Active clinical trials for "Syndrome"

This study will take place in parts: Dose Escalation (Part 1): Participants receive milademetan alone with different dose schedules Dose Escalation (Part 1A): Participants receive milademetan in combination with 5-azacytidine (AZA), with different dose schedules The recommended dose for Part 2 will be selected. Dose Expansion (Part 2): After Part 1A, participants will receive the recommended Part 2 dose schedule. There will be three groups - those with: refractory or relapsed acute myelogenous leukemia (AML) newly diagnosed AML unfit for intensive chemotherapy high-risk myelodysplastic syndrome (MDS) End-of-Study Follow-Up: Safety information will be collected until 30 days after the last treatment. This is the end of the study. The recommended dose for the next study will be selected.

The primary objective of the study is to evaluate the long-term safety of UX007 in Glut1 DS participants.

This study will evaluate the safety, tolerability, efficacy, and pharmacokinetic and pharmacodynamic activity of 3 different dosages of RO5186582 compared with placebo. A total of approximately 46 participants will be enrolled, in order to have at least 32 evaluable, and will be randomly assigned to 1 of 4 treatments in a 1:1:1:1 ratio, with 9 children per treatment arm. The target ratio between 6-8 years and 9-11 years age groups is approximately 1:1 in each treatment arm, with a minimum of 3 children per age group in each treatment arm.

The purpose of this study is to determine whether injection of platelet-rich plasma derived from patient's blood is effective in treatment of shoulder subacromial impingement syndrome as compared to the current protocol of methylprednisolone injection.

The study will compare the safety, effectiveness and tolerability of gabapentin (Neurontin) versus gabapentin enacarbil (Horizant) as treatment restless leg syndrome.

The purpose of this study is to assess the safety and efficacy of Subcutaneous Nerve Stimulation (SQS) (also known as Peripheral Nerve Stimulation [PNS]) in the reduction of chronic, intractable post-surgical back pain in adults.

This is a randomized double blind placebo controlled study of azacitidine with or without birinapant in subjects with higher risk Myelodysplastic syndrome, secondary MDS or myelomonocytic leukemia (CMMoL) who are naïve, to azacitidine therapy. Pre-clinical and mechanistic studies support that azacitidine may modulate pathways that enable birinapant-mediated anti-tumor activity.

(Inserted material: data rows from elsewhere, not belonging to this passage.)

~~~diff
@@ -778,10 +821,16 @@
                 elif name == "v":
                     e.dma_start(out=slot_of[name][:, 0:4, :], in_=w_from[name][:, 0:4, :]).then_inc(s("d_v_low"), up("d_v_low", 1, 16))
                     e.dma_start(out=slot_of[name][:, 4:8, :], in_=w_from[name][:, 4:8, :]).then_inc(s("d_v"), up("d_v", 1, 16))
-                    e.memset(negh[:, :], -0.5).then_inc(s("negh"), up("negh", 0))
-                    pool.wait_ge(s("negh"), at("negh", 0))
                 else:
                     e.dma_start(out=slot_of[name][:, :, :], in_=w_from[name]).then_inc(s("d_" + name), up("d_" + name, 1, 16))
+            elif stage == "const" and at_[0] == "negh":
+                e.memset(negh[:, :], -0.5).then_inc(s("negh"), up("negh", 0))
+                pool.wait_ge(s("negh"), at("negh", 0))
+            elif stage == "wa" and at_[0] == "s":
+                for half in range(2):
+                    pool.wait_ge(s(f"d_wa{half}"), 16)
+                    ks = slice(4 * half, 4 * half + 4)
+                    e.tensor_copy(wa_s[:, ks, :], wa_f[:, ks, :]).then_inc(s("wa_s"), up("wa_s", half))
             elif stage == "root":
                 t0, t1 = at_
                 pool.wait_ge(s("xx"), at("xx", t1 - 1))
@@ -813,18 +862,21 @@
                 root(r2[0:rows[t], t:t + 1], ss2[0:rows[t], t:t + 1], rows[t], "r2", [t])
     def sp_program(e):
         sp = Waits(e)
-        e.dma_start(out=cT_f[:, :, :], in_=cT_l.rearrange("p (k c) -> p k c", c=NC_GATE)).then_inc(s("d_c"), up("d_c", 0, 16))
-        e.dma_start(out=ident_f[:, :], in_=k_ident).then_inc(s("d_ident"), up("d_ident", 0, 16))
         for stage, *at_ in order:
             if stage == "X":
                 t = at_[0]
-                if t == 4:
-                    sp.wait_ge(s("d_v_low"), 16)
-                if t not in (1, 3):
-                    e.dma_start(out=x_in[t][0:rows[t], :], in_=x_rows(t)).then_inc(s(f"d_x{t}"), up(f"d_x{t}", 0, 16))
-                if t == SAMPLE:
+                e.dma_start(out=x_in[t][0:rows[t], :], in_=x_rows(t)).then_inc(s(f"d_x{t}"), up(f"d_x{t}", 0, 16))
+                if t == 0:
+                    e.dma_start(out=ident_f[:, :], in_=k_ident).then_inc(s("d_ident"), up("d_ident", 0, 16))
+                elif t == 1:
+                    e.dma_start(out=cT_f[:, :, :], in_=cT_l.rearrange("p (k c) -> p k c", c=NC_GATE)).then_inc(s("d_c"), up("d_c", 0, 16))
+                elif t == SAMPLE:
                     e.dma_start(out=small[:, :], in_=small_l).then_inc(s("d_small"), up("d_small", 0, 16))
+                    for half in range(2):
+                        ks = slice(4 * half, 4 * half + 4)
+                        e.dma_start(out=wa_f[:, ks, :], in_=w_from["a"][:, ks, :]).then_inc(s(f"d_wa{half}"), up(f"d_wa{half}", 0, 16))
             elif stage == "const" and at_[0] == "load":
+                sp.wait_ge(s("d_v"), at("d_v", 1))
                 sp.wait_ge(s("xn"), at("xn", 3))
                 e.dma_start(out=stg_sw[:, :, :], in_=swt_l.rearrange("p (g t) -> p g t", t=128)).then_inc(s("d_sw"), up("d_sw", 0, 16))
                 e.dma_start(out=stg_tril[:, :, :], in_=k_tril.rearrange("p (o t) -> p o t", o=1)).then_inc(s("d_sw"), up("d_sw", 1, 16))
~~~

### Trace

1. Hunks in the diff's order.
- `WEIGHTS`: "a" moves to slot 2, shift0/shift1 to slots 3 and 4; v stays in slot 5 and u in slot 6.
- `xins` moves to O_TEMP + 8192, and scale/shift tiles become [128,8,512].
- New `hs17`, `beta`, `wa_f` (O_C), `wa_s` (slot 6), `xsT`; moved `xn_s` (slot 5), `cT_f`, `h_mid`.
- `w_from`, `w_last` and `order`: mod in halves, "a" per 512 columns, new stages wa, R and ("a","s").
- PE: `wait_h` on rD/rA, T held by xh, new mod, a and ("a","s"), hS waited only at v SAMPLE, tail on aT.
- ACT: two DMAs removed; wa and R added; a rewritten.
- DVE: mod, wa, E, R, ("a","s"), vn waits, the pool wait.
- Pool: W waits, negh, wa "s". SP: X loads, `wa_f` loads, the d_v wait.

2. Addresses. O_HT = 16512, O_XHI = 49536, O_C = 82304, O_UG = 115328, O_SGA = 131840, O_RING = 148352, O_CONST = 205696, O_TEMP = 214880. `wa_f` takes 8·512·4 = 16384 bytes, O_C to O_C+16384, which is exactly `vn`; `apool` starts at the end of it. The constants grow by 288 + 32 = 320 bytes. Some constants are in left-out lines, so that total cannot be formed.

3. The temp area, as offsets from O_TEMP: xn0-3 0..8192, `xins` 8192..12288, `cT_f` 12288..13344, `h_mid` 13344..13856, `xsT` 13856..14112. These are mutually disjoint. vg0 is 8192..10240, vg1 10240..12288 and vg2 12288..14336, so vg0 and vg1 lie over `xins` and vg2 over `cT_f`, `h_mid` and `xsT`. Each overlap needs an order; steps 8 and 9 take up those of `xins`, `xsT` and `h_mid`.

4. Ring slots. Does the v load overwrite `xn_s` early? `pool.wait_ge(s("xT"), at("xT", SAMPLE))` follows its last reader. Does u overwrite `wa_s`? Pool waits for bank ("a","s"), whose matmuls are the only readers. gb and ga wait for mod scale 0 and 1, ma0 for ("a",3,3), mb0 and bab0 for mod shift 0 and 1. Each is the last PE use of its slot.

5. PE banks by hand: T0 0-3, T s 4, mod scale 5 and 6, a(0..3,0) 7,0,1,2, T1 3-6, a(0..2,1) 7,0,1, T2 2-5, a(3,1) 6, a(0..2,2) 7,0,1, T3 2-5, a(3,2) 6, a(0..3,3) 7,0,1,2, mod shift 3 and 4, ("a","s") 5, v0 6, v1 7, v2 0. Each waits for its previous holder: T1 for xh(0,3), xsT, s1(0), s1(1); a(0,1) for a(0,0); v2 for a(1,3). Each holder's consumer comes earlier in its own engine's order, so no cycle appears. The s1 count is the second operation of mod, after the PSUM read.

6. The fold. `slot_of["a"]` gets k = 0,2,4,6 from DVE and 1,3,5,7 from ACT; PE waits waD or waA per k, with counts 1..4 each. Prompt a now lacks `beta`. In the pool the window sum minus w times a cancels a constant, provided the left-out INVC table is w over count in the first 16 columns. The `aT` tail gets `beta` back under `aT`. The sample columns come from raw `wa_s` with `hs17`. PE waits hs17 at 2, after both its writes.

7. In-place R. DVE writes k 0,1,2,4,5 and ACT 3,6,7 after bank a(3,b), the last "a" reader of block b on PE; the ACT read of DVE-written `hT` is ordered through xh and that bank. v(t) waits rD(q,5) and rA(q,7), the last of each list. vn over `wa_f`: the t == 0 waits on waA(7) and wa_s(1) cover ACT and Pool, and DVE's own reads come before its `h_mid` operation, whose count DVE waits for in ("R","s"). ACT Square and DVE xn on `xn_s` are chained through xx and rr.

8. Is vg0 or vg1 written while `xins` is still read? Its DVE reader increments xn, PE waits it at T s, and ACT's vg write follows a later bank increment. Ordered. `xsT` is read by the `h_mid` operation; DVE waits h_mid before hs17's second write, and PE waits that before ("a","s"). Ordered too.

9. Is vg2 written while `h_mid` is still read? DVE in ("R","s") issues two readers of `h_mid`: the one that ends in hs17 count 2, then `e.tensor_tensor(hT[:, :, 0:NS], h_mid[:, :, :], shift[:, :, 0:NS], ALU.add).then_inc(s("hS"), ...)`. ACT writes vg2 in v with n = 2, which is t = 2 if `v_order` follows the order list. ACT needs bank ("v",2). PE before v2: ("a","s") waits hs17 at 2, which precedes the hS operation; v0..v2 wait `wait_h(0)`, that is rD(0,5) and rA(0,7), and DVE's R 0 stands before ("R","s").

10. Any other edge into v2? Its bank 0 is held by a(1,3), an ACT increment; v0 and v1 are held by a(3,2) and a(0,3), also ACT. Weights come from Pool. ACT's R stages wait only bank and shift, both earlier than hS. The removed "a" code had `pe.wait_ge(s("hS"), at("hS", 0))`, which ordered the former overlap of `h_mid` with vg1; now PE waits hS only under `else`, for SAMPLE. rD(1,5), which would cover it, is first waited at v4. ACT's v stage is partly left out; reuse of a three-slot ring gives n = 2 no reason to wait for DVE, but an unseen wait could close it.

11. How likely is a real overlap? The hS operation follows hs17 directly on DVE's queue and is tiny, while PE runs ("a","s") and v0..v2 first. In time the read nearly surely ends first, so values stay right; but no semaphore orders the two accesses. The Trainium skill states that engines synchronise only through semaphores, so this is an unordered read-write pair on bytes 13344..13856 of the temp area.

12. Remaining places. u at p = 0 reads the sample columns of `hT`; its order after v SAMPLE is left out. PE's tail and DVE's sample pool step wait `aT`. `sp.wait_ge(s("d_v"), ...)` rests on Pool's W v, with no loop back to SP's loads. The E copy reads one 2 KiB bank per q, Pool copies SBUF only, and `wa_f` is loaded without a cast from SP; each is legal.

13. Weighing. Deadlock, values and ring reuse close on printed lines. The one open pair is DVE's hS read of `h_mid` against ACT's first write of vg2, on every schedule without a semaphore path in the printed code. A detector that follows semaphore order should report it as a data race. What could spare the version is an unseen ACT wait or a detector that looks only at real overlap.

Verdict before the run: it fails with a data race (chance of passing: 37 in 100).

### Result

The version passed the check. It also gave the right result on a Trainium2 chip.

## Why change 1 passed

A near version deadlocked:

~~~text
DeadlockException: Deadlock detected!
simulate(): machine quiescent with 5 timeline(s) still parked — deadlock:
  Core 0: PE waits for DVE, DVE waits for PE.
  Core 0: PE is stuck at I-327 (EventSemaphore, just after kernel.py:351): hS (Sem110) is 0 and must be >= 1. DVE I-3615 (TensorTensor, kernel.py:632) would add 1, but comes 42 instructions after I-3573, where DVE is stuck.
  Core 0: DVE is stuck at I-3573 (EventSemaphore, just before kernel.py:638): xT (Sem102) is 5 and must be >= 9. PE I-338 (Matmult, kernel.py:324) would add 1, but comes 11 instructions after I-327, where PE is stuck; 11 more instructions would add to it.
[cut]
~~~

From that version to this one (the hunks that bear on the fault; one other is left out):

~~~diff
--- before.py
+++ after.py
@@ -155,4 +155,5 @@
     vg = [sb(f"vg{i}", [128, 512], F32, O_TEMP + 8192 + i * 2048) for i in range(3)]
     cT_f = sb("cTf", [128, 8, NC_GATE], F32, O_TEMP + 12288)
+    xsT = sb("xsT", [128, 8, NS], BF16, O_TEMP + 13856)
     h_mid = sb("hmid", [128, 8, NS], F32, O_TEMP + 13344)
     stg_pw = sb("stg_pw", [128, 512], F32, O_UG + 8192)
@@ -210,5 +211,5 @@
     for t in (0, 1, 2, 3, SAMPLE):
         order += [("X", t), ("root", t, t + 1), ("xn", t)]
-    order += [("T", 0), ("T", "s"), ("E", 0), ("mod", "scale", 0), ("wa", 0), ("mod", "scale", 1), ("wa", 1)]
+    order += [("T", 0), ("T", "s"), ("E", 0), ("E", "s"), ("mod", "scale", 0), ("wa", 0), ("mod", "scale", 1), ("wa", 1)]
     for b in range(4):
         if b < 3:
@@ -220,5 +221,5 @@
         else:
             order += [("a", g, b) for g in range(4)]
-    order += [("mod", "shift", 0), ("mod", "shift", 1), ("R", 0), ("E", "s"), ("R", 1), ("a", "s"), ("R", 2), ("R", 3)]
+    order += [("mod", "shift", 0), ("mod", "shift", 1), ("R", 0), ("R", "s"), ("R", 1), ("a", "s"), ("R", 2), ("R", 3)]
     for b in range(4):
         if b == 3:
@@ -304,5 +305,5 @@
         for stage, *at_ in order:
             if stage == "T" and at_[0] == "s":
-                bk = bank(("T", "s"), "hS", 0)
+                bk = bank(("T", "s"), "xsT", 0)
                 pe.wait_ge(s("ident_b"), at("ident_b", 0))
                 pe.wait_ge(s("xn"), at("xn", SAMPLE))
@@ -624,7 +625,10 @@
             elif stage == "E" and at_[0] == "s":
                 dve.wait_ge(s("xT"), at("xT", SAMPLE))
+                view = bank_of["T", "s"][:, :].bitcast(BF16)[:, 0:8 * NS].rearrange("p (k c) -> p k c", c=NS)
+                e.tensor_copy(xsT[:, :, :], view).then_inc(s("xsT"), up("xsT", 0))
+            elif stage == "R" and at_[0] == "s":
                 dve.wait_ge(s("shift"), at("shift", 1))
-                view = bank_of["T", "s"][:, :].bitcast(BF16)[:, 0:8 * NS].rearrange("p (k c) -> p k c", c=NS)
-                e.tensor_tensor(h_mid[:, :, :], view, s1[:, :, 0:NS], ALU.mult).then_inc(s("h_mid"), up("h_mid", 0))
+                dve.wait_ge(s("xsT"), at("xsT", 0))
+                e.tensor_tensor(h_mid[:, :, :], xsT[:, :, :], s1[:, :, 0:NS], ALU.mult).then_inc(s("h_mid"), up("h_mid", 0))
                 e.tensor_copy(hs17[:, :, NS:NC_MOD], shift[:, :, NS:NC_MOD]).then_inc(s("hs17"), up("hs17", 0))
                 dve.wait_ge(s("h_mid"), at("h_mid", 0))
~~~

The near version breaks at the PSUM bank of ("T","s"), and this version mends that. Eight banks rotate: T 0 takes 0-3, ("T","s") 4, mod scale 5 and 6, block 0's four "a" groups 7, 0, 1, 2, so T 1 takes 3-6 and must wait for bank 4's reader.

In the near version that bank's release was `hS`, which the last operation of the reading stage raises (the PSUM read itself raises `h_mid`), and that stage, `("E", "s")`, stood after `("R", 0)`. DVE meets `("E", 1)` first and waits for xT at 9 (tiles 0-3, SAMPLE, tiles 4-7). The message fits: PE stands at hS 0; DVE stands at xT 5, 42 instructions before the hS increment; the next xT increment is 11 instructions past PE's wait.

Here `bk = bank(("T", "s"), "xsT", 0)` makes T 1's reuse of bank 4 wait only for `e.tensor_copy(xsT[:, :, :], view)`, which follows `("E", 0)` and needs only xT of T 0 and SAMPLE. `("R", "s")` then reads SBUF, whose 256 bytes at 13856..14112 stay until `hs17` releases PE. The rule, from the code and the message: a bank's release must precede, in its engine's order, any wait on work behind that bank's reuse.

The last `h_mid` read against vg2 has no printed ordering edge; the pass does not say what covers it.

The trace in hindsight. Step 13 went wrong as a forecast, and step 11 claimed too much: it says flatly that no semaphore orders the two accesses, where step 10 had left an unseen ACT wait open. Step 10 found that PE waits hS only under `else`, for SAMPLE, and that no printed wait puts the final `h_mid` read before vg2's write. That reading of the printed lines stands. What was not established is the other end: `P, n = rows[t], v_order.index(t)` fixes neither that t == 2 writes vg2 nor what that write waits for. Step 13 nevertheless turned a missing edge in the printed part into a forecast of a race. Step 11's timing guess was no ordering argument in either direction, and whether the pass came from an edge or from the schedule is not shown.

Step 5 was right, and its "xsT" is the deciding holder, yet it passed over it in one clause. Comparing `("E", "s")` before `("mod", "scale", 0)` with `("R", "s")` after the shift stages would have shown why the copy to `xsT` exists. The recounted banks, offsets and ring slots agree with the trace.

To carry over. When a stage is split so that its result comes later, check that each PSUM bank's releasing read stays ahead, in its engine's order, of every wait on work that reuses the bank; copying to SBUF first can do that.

The purpose of this study is to determine the feasibility of performing a larger multicenter phase III trial to assess the effects of unfractionated heparin (UFH) in acute chest syndrome (ACS). Prespecified feasibility criteria consists of the ability to enroll potential study participants, which includes the timely notification of hospitalized patients with ACS, the capacity to consent eligible individuals, and the ability to appropriately randomize eligible patients within 24 hours of diagnosis. Additional feasibility objectives involve ensuring appropriate eligibility criteria, proper administration of the study drug, and the ability to completely and accurately collect clinical data of interest. The final aim of our pilot study is to provide preliminary data, with respect to treatment effect and variance, to allow sample size calculation in a larger trial given the lack of data available to help guide this process. The investigators hypothesize that the use of UFH in ACS will result in a decrease in the duration of hospitalization and improve other clinical outcomes, such as the duration of hypoxemia and duration of moderate to severe pain.

This is a global prospective, observational, multi-center registry to evaluate the long-term safety profile for participants with short bowel syndrome (SBS) who are treated with teduglutide in a routine clinical setting. The registry will also evaluate the long-term clinical outcomes in participants with SBS. SBS participants treated and not treated with teduglutide will be enrolled.

The objective of the study is to evaluate and compare the frequency and severity of GI adverse events in different dose administration regimens. The patient population consists of low or intermediate (int-1) risk myelodysplastic syndrome (MDS) patients with transfusional iron overload. The study patients are randomized to either a morning dose of 20 mg/kg/day deferasirox or an evening dose of the same. Patients are then followed up for 6 months for any GI events and are assessed using patient reported outcomes tools e.g. a patient diary.